Plus, high quality debug info should still be able to show you inlined "stack frames," which further reduces the need for actually generating code for them.

1 Like

I think we have to differentiate debug builds. If we just want to run cargo check or rust analyzer, then we want the fastest possible compilation times. If we have to do runtime debugging, then we (I, at least) want the best possible performance while retaining the ability to debug the program painlessly. Rust doesn't offer the latter, at the moment.

Some programs are practically impossible to debug at runtime without inlining (hint: ever tried chaining 20+ iterator methods and running it in debug mode?) and applying too many optimizations makes debugging impractical for other reasons.

2 Likes

This is wanted for the embedded use case as well. Debug builds are not basically not possible in the ecosystem mainly due to code size (though also speed), which is annoying but also dangerous because unless decent tests are written, debug asserts and such are unrunnable.

3 Likes

In the meantime, wouldn't enabling optimizations for debug builds help in that use case? It's not free because it's paid for with additional compile times, but so would this proposal.

2 Likes

The debug profile with debug assertions can be as optimized as the release profile, and the release profile can have debug info. You can mix and match all options in [profiles.*].

You can have e.g. debug = true + debug-assertions = true + opt-level=z.

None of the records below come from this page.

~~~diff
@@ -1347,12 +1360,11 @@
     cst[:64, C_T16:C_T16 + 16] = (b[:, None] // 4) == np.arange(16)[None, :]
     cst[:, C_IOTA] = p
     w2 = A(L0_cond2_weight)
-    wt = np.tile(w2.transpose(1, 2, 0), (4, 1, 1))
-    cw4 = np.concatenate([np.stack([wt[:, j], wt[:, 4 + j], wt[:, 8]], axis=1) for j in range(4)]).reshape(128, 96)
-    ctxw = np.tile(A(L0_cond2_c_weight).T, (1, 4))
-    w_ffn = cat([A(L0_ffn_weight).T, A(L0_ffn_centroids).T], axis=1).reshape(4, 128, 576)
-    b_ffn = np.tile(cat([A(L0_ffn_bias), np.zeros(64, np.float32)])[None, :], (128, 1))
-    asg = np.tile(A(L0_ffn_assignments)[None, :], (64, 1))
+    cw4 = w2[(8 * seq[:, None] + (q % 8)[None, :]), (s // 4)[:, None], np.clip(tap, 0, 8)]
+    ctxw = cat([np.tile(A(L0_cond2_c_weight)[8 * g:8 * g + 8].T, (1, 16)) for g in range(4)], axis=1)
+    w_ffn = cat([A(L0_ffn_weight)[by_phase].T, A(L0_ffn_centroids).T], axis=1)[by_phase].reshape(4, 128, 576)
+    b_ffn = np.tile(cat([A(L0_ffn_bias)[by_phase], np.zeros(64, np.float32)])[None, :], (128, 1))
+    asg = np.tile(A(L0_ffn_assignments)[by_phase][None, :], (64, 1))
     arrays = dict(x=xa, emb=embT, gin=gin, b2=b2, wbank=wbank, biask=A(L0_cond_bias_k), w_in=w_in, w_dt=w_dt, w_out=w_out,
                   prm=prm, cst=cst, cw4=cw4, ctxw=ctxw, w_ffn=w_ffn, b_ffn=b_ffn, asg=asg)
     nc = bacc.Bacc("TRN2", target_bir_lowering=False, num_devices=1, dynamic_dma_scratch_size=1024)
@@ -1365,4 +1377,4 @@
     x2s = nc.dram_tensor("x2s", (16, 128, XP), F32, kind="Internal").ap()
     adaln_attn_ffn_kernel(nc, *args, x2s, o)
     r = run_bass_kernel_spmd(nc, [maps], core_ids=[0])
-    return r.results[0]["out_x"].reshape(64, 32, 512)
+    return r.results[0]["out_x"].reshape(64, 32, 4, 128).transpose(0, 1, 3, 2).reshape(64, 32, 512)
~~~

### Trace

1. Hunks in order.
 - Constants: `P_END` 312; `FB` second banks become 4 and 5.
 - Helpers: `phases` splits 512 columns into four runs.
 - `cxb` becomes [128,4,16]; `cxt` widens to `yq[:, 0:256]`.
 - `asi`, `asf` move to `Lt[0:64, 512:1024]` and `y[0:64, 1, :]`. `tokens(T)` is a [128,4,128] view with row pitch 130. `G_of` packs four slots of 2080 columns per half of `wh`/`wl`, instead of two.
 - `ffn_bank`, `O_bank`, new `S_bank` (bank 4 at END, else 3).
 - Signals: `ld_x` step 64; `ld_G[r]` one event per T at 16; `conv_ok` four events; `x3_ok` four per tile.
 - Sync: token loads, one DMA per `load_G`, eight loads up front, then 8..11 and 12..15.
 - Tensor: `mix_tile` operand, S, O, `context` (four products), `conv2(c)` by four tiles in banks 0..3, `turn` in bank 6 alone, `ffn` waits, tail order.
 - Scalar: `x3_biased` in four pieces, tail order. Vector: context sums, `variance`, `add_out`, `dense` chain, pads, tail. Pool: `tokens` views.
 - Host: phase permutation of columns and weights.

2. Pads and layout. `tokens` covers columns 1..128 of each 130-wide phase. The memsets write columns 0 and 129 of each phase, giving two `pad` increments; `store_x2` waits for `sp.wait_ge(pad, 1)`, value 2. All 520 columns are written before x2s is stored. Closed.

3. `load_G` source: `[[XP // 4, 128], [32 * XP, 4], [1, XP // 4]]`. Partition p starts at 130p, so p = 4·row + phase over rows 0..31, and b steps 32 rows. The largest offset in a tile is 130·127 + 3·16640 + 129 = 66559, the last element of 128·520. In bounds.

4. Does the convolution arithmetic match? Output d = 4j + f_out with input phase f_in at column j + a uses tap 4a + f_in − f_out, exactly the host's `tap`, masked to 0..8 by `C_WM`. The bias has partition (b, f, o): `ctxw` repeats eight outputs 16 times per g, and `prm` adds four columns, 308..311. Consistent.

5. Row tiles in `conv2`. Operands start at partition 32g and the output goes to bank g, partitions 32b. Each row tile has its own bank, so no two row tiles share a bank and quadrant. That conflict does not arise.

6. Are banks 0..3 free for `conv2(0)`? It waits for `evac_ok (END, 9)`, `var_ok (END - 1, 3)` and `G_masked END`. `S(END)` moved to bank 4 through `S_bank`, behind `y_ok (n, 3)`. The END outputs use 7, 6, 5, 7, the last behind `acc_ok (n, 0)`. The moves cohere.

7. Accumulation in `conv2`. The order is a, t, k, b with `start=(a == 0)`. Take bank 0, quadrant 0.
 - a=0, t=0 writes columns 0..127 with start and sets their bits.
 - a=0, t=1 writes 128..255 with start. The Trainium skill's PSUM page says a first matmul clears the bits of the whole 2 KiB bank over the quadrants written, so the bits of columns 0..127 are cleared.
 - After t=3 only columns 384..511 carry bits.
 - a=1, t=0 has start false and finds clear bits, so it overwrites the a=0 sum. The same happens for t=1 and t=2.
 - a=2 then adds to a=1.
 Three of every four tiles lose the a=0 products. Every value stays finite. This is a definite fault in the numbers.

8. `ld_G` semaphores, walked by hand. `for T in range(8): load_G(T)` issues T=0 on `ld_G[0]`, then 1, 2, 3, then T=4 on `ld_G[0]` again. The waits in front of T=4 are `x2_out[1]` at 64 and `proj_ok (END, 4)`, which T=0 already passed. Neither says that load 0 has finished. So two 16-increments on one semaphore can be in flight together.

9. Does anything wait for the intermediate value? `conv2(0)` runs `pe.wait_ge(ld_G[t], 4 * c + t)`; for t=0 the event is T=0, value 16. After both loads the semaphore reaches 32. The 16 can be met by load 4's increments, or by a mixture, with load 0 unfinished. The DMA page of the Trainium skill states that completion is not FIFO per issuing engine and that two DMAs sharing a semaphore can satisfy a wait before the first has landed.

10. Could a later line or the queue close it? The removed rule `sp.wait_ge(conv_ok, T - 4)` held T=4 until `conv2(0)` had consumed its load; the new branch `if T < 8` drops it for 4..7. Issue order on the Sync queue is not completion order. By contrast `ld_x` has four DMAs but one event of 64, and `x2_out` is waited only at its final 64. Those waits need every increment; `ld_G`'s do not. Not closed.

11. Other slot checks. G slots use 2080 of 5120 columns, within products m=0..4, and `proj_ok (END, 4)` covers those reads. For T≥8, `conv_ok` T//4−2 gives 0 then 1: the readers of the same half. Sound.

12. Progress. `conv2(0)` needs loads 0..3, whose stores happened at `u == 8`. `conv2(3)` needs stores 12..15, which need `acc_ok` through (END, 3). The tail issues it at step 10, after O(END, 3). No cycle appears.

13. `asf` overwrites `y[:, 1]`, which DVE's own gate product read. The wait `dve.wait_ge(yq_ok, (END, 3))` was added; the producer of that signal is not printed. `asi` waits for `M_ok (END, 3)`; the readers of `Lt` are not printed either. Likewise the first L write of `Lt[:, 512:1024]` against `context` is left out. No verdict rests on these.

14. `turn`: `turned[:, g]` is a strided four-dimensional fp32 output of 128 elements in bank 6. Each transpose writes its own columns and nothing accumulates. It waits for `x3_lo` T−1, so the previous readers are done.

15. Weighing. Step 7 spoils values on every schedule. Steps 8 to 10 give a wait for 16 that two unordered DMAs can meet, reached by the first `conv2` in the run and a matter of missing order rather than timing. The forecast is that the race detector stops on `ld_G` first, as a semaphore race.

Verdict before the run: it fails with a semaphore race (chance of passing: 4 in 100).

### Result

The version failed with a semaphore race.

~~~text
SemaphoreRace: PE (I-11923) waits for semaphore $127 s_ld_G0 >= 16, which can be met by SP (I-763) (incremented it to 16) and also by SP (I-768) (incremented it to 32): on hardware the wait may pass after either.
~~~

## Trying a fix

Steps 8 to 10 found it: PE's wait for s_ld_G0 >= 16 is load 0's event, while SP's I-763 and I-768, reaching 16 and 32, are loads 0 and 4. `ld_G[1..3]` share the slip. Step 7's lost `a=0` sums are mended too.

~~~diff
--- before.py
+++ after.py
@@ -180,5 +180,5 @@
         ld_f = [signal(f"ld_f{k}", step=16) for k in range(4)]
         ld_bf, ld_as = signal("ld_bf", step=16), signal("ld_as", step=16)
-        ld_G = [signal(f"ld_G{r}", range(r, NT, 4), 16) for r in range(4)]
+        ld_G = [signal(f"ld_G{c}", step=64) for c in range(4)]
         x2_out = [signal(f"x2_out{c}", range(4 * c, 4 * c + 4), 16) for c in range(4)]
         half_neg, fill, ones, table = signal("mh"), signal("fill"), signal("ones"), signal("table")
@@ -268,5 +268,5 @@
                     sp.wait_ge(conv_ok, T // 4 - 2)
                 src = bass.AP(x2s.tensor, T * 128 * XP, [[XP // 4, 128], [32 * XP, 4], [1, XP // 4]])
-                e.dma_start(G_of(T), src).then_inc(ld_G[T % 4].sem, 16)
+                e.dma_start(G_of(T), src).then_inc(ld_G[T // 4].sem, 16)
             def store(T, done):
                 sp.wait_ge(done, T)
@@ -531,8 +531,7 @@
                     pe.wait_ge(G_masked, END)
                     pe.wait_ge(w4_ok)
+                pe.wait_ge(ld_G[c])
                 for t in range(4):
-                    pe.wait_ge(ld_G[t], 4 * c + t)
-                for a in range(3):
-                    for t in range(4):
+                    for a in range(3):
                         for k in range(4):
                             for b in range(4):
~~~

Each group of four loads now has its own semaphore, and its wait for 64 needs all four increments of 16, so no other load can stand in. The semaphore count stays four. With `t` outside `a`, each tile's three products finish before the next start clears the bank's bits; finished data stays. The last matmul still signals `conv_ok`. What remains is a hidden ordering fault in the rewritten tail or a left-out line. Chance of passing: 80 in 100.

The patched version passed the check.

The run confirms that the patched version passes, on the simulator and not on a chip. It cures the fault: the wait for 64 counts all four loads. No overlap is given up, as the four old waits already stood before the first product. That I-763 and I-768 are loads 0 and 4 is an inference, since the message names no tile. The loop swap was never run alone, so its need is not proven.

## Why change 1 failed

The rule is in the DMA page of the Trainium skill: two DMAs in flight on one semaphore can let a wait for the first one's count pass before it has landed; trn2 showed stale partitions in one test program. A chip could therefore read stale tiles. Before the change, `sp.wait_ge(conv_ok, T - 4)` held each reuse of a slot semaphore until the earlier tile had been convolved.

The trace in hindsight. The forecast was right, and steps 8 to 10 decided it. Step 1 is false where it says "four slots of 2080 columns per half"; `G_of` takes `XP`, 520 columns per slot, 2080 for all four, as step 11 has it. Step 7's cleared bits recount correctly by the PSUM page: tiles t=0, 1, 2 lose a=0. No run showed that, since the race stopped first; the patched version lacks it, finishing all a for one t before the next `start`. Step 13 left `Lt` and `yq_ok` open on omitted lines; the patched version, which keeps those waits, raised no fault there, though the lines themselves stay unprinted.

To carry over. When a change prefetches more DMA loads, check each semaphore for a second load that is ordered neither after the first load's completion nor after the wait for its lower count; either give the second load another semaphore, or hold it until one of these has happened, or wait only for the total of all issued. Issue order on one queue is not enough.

What Rust doesn't expose yet is opt-level=g that is like opt-level=2, but without a few optimizations that reduce precision of debug info.

4 Likes

I also support the use of inlining things like iterators to zero-cost abstractions. Currently, I'm trying to debug memory management code, but this is made impossible to do because I get stuck in all the extra debugging noise (and it doesn't help that when running in QEMU I seem to get stack frame corruption, and I certainly didn't write any code that corrupts the stack frame in any way, and none of my deps do either). So my main project is in limbo because its practically impossible to debug because the code is just too noisy.

Set [profile.dev] opt-level=1, it enables inlining in debug mode.